Rep. Dana Rohrabacher (R-CA) feels like he deserves more gratitude from Vladimir Putin for defending Russia’s annexation of the Ukrainian Crimea.
“I kind of wish I would get some sort of word back,” he told the New York Times on Thursday. “But I haven’t even gotten so much as a thank you.”
The Cold War veteran, who once had a drunken arm-wrestling match with Putin when he was deputy mayor of St. Petersburg in the 1990s, said Tuesday that Crimeans had every right to “self-determination” and that the U.S. should be happy about the bloodless transfer of power.
“Yet we have to go and condemn the Russians, of course, when no one lost their life in an attempt to make sure the people of Crimea had a right to control their own destiny and their own self-determination,” he said.
The White House does not officially recognize the referendum in Ukraine because it took place “under threats of violence and intimidation from a Russian military intervention that violates international law.”
But Rohrabacher thinks Russia has changed for the better.
“There have been dramatic reforms in Russia that are not being recognized by my colleagues,” he told the Times. “The churches are full.
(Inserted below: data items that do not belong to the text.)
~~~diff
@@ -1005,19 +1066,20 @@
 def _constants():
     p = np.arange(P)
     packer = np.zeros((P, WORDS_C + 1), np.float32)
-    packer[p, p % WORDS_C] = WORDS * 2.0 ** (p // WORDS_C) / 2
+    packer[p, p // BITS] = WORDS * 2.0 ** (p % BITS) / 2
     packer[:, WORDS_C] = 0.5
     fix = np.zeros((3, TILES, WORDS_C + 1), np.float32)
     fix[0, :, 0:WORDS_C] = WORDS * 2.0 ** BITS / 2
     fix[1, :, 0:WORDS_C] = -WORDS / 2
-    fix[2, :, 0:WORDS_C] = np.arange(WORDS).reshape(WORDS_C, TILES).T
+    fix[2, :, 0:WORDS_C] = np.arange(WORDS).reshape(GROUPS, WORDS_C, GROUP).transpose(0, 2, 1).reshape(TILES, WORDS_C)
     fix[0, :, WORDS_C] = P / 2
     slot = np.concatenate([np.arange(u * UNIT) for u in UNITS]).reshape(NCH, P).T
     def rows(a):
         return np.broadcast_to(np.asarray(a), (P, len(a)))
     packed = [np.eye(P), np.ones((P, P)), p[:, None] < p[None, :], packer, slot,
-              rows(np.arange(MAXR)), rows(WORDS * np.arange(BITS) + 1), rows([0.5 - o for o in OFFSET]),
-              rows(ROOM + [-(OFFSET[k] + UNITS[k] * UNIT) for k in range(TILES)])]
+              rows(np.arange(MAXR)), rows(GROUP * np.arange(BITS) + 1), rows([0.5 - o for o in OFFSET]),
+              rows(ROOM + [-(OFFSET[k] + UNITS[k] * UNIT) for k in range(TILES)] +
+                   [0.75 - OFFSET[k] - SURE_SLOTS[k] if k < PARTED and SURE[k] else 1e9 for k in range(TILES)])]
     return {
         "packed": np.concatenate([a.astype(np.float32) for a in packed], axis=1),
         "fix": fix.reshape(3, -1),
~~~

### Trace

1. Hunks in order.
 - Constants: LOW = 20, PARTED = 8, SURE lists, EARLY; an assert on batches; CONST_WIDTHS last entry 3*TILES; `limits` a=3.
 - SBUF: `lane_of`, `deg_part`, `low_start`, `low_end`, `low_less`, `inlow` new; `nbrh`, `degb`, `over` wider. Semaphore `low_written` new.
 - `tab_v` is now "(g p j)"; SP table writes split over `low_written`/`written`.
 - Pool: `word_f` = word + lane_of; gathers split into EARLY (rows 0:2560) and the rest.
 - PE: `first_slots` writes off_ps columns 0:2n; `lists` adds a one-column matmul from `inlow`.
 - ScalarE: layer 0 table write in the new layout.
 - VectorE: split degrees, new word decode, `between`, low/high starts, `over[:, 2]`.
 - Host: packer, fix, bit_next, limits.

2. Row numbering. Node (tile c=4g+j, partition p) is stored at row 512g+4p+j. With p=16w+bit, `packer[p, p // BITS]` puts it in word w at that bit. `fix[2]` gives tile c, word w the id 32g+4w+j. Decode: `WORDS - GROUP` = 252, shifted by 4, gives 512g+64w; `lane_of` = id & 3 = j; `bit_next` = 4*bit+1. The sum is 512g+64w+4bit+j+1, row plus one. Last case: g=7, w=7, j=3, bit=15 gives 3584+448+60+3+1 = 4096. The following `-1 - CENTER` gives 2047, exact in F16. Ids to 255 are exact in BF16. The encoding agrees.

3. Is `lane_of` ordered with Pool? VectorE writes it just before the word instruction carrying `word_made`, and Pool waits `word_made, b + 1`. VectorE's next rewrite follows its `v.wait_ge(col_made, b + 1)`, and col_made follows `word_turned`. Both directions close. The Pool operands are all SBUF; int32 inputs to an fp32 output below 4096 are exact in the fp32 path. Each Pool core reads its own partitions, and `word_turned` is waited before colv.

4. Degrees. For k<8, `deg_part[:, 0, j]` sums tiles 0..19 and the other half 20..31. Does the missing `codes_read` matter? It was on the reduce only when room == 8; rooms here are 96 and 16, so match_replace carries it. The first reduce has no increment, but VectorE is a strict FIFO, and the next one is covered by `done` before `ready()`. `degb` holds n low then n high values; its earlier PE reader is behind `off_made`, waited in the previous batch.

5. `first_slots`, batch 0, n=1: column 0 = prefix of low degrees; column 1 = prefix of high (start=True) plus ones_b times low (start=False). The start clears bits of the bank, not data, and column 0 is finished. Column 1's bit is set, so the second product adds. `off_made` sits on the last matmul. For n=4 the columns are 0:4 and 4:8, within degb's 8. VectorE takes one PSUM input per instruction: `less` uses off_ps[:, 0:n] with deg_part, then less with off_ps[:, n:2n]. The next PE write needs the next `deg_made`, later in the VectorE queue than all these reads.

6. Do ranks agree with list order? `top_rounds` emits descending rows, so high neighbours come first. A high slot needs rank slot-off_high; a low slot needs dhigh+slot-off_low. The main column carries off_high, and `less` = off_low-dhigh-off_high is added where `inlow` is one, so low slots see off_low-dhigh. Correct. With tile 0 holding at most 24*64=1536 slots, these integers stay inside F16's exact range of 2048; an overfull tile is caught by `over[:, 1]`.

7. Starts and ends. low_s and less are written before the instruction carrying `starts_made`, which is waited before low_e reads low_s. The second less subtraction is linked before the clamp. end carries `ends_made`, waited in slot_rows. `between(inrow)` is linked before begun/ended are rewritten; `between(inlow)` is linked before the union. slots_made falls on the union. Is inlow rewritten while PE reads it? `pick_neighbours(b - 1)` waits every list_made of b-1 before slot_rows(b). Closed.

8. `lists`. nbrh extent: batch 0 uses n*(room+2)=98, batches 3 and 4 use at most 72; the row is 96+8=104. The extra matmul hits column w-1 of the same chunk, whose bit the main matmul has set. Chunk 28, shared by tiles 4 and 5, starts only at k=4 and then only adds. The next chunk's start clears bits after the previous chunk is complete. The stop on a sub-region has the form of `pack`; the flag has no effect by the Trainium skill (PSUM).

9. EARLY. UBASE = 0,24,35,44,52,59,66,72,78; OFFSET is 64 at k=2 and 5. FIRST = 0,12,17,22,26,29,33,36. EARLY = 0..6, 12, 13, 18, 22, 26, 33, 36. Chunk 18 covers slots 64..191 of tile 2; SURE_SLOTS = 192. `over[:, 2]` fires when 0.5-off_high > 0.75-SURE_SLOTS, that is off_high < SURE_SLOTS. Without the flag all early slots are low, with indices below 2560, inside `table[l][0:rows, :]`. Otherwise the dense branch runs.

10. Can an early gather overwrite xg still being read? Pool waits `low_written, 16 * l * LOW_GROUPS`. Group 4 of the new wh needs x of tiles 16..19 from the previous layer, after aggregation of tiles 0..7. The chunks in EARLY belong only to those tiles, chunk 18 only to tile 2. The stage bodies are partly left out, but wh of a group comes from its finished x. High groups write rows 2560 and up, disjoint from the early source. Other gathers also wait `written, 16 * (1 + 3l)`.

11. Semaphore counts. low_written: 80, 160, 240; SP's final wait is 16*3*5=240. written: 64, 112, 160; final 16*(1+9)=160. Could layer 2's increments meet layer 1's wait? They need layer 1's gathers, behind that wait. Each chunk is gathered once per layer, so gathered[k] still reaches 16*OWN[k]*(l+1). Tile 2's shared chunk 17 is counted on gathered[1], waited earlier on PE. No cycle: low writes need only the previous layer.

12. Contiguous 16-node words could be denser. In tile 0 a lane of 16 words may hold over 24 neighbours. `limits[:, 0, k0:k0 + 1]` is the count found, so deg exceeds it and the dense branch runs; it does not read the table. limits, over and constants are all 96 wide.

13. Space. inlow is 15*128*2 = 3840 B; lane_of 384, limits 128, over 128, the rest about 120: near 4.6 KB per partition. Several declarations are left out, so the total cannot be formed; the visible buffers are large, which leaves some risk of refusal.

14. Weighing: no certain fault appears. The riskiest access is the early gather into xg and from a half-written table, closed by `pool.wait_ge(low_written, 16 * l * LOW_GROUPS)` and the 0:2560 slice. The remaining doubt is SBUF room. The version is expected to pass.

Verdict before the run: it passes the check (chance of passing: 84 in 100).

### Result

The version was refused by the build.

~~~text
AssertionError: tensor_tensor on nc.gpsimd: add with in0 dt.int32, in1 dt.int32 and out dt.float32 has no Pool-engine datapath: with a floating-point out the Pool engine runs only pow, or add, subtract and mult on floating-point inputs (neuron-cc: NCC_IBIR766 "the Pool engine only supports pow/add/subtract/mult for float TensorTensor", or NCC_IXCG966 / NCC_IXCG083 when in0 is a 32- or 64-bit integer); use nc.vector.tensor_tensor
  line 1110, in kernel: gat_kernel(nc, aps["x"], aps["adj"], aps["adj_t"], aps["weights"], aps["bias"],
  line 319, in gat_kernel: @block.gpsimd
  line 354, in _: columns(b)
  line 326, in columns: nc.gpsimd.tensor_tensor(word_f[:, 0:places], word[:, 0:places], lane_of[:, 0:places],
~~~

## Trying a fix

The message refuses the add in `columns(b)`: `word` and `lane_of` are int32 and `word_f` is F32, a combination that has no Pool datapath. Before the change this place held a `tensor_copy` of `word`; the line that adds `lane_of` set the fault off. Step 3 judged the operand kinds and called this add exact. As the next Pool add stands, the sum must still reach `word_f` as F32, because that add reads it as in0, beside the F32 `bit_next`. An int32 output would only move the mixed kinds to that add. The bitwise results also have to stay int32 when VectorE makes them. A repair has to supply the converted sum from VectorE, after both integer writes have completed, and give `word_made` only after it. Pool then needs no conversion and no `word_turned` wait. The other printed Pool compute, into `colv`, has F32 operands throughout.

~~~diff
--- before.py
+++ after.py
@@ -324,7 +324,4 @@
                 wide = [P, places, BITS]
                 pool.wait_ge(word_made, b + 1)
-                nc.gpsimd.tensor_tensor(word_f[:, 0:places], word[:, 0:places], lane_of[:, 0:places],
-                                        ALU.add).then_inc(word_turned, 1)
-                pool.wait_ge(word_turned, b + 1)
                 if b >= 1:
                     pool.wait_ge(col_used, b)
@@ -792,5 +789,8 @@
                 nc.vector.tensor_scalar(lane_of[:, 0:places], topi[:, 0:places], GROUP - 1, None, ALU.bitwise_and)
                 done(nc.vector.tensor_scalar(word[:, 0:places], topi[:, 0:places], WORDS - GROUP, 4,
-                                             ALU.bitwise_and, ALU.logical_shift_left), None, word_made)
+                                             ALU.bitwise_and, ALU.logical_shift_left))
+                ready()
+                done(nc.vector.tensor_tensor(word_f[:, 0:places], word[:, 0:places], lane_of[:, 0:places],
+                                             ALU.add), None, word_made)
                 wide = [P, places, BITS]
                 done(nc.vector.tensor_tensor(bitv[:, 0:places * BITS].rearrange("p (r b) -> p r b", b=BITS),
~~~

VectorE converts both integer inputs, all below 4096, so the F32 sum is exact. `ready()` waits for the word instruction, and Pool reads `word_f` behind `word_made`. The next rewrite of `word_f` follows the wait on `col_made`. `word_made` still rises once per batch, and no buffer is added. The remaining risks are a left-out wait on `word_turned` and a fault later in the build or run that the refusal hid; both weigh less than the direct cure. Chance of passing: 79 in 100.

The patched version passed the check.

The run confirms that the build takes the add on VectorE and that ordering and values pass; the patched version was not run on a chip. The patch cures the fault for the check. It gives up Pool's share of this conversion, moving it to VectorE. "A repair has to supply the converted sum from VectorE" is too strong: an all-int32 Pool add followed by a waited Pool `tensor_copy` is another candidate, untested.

There are opposition papers being distributed on every newsstand in Russia. You’ve got people demonstrating in the parks. You’ve got a much different Russia than it was under Communism, but you’ve got a lot of people who still can’t get over that Communism has fallen.”
The Republican congressman found some bipartisan backing in Rep. Alan Grayson (D-FL), who believes the United States should be “pleased” with the situation in Ukraine.